Now let's analyze each option:
- Option 1: \(6\lt BC\) (i.e., \(x > 6\)): From \(x>5\), \(x\) can be between \(5\) and \(6\) (e.g., \(x = 5.5\)), so this is not always true. Wait, maybe I messed up. Wait, no, let's check again. Wait, \(AC = 6\), \(AB = 11\). If \(BC=5.5\), then \(AC + BC=6 + 5.5 = 11.5>11=AB\), \(AB+BC=11 + 5.5 = 16.5>6 = AC\), \(AB + AC=17>5.5 = BC\). So \(BC = 5.5\) is valid, and \(6\lt5.5\) is false. So this inequality is not always true. Wait, maybe the question has a typo? Or maybe I misread. Wait, no, let's check the other options.

- Option 2: \(11>BC\) (i.e., \(x<11\)): From \(x>5\) and \(x < 17\), \(x\) can be greater than or equal to \(11\) (e.g., \(x = 12\), since \(6+12 = 18>11\), \(11 + 12=23>6\), \(11+6 = 17>12\)).
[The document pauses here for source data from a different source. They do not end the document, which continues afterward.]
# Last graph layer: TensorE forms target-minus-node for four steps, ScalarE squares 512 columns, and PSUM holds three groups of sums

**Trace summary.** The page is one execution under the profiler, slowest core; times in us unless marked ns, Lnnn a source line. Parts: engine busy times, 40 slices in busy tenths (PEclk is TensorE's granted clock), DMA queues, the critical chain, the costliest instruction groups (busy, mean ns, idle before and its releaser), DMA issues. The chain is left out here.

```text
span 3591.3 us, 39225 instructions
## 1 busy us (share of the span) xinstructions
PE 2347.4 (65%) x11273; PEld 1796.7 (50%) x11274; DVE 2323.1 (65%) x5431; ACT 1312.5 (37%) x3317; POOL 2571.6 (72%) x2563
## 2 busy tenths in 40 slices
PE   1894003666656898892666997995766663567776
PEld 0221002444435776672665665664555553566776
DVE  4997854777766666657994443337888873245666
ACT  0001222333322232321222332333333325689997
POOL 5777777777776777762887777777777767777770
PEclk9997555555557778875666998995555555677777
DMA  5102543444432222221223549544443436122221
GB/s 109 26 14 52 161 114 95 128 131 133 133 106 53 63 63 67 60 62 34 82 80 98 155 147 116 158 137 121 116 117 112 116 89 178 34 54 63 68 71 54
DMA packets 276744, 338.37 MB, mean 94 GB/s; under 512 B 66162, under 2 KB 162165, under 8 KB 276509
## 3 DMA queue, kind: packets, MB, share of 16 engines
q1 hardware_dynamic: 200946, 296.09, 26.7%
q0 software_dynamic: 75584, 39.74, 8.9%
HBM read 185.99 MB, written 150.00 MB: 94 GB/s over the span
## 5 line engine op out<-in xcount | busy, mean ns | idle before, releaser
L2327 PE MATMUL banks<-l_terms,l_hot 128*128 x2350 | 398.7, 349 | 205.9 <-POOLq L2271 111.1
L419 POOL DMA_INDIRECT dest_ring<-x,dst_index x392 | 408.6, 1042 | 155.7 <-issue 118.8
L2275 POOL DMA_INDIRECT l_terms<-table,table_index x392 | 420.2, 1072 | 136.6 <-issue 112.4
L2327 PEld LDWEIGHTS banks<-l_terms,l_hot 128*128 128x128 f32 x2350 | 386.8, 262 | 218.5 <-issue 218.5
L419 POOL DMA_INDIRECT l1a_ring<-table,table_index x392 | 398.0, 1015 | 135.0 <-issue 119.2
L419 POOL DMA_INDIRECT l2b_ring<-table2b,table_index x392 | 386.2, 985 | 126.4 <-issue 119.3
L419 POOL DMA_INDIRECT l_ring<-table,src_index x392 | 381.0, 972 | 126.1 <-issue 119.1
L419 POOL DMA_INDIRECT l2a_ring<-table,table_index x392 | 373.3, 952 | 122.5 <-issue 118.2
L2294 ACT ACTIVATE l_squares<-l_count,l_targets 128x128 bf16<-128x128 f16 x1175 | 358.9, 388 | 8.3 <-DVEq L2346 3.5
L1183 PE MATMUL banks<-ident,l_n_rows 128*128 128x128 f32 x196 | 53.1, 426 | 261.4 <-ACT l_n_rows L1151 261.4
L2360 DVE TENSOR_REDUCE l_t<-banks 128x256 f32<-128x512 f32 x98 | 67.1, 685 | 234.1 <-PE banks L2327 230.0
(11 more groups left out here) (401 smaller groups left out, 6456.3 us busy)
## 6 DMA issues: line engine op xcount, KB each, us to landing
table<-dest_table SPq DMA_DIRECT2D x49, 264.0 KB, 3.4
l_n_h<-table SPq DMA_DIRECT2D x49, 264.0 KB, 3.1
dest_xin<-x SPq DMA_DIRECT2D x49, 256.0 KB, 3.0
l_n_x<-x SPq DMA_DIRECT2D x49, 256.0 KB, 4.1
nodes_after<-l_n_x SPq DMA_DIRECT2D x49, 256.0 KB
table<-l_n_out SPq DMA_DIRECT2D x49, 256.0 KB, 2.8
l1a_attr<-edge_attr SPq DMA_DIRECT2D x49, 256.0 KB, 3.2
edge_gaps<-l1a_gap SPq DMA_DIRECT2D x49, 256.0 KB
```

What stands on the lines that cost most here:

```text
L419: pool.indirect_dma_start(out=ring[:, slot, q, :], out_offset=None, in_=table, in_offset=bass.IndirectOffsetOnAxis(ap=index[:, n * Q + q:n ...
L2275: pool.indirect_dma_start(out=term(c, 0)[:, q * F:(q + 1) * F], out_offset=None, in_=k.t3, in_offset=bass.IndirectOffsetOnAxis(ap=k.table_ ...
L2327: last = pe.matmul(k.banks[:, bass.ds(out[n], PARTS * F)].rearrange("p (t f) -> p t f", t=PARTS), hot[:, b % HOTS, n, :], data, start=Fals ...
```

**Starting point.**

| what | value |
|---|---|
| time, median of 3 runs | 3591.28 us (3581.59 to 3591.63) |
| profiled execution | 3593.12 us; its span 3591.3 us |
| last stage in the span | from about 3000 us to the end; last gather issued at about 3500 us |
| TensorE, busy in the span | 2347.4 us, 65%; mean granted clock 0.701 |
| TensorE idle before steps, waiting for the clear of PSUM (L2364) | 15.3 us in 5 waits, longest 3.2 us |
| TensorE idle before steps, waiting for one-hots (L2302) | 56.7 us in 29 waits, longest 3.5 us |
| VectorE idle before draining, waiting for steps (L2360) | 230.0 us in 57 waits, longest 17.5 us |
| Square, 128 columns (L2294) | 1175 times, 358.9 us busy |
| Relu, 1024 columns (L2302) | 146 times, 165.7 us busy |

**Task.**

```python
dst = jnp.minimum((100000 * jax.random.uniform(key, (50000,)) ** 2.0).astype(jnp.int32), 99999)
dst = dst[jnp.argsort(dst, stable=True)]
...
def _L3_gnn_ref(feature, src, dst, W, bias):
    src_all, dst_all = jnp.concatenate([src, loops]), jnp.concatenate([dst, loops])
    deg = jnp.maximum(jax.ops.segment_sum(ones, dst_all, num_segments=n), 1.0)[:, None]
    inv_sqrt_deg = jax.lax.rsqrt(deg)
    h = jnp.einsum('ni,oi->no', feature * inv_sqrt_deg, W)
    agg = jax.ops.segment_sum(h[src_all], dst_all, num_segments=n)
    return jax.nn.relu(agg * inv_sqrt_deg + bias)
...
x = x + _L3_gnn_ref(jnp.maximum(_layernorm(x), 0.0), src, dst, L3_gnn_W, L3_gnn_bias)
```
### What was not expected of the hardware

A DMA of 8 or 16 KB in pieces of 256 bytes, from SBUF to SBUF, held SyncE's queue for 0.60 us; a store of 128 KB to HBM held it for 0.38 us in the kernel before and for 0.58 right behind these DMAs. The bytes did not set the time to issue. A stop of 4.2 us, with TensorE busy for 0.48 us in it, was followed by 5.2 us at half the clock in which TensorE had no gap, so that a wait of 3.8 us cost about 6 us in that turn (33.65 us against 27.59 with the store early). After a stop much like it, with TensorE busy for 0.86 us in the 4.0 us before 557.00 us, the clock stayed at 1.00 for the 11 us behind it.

So \(11>x\) is not always true.

- Option 3: \(6 + 11>BC\) (i.e., \(17>x\)): This is the first triangle inequality \(AB + AC>BC\), which is always true for a triangle.

- Option 4: \(6 + 11<BC\) (i.e., \(17<x\)): This violates the triangle inequality \(AB + AC>BC\), so it's false.

- Option 5: \(11-6>BC\) (i.e., \(5>x\)): But from the triangle inequality \(AC + BC>AB\) we have \(x>5\), so this is false.

Wait, maybe I made a mistake in analyzing option 1. Wait, let's re - express the triangle inequalities. The correct set of inequalities from the triangle inequality theorem for sides \(a\), \(b\), \(c\) is \(|a - b|\lt c\lt a + b\). Here, \(a = 11\), \(b = 6\), so \(|11 - 6|\lt BC\lt11 + 6\), i.e., \(5\lt BC\lt17\).

Now let's re - check each option:
- \(6\lt BC\): \(BC\) can be between \(5\) and \(6\) (e.g., \(BC = 5.5\)), so this is not always true.
- \(11>BC\): \(BC\) can be between \(11\) and \(17\) (e.g., \(BC = 12\)), so this is not always true.
- \(6 + 11>BC\) (i.e., \(17>BC\)): This is part of \(5\lt BC\lt17\), so it's always true.
- \(6 + 11<BC\) (i.e., \(17<BC\)): This is false as \(BC\lt17\).
- \(11 - 6>BC\) (i.e., \(5>BC\)): This is false as \(BC>5\).

Wait, but maybe the question has a different approach. Wait, the options are:

1. \(6\lt BC\)
2. \(11>BC\)
3. \(6 + 11>BC\)
4. \(6 + 11<BC\)
5. \(11 - 6>BC\)

Wait, maybe I made a mistake in the first analysis. Let's consider the three triangle inequalities:

1. \(AB+AC>BC\) (11 + 6>BC) → \(17>BC\) (this is true)
2. \(AB + BC>AC\) (11+BC>6) → \(BC>- 5\) (always true since length is positive)
3. \(AC + BC>AB\) (6 + BC>11) → \(BC>5\)

Now, let's check the options:

- \(6\lt BC\): From \(BC>5\), \(BC\) can be \(5.5\) (which is less than 6), so this is not always true.
- \(11>BC\): \(BC\) can be \(12\) (which is greater than 11), so this is not always true.
- \(6 + 11>BC\) (17>BC): This is the first inequality, so it's true.
- \(6 + 11<BC\) (17<BC): False.
- \(11 - 6>BC\) (5>BC): False, since \(BC>5\)

Answer:

The inequality that must be true is \(6 + 11>BC\) (the third option). Also, let's re - check the first option. Wait, if we consider the triangle inequality \(AC+BC>AB\) (6 + BC>11) → BC>5, and \(AB + BC>AC\) (11+BC>6) → BC>- 5, and \(AB + AC>BC\) (17>BC). Now, is \(6\lt BC\) always true? No, because BC can be 5.5. Is \(11>BC\) always true? No, because BC can be 12. The only one that is always true is \(6 + 11>BC\). Also, wait, maybe the first option: \(6\lt BC\). Wait, if BC is 6, then \(AC + BC=6 + 6 = 12>11\), \(AB+BC=11 + 6 = 17>6\), \(AB + AC=17>6\). So BC = 6 is valid? Wait, no, \(AC + BC>AB\) when BC = 6: \(6+6 = 12>11\), which is true. Wait, \(|AB - AC|=5\), so BC must be greater than 5. So BC can be 6. So \(6\lt BC\) is not true when BC = 6. But \(6\leq BC\) would be true? Wait, the option is \(6\lt BC\) (strictly greater). So when BC = 6, \(6\lt BC\) is false. So the only inequality that is always true is \(6 + 11>BC\).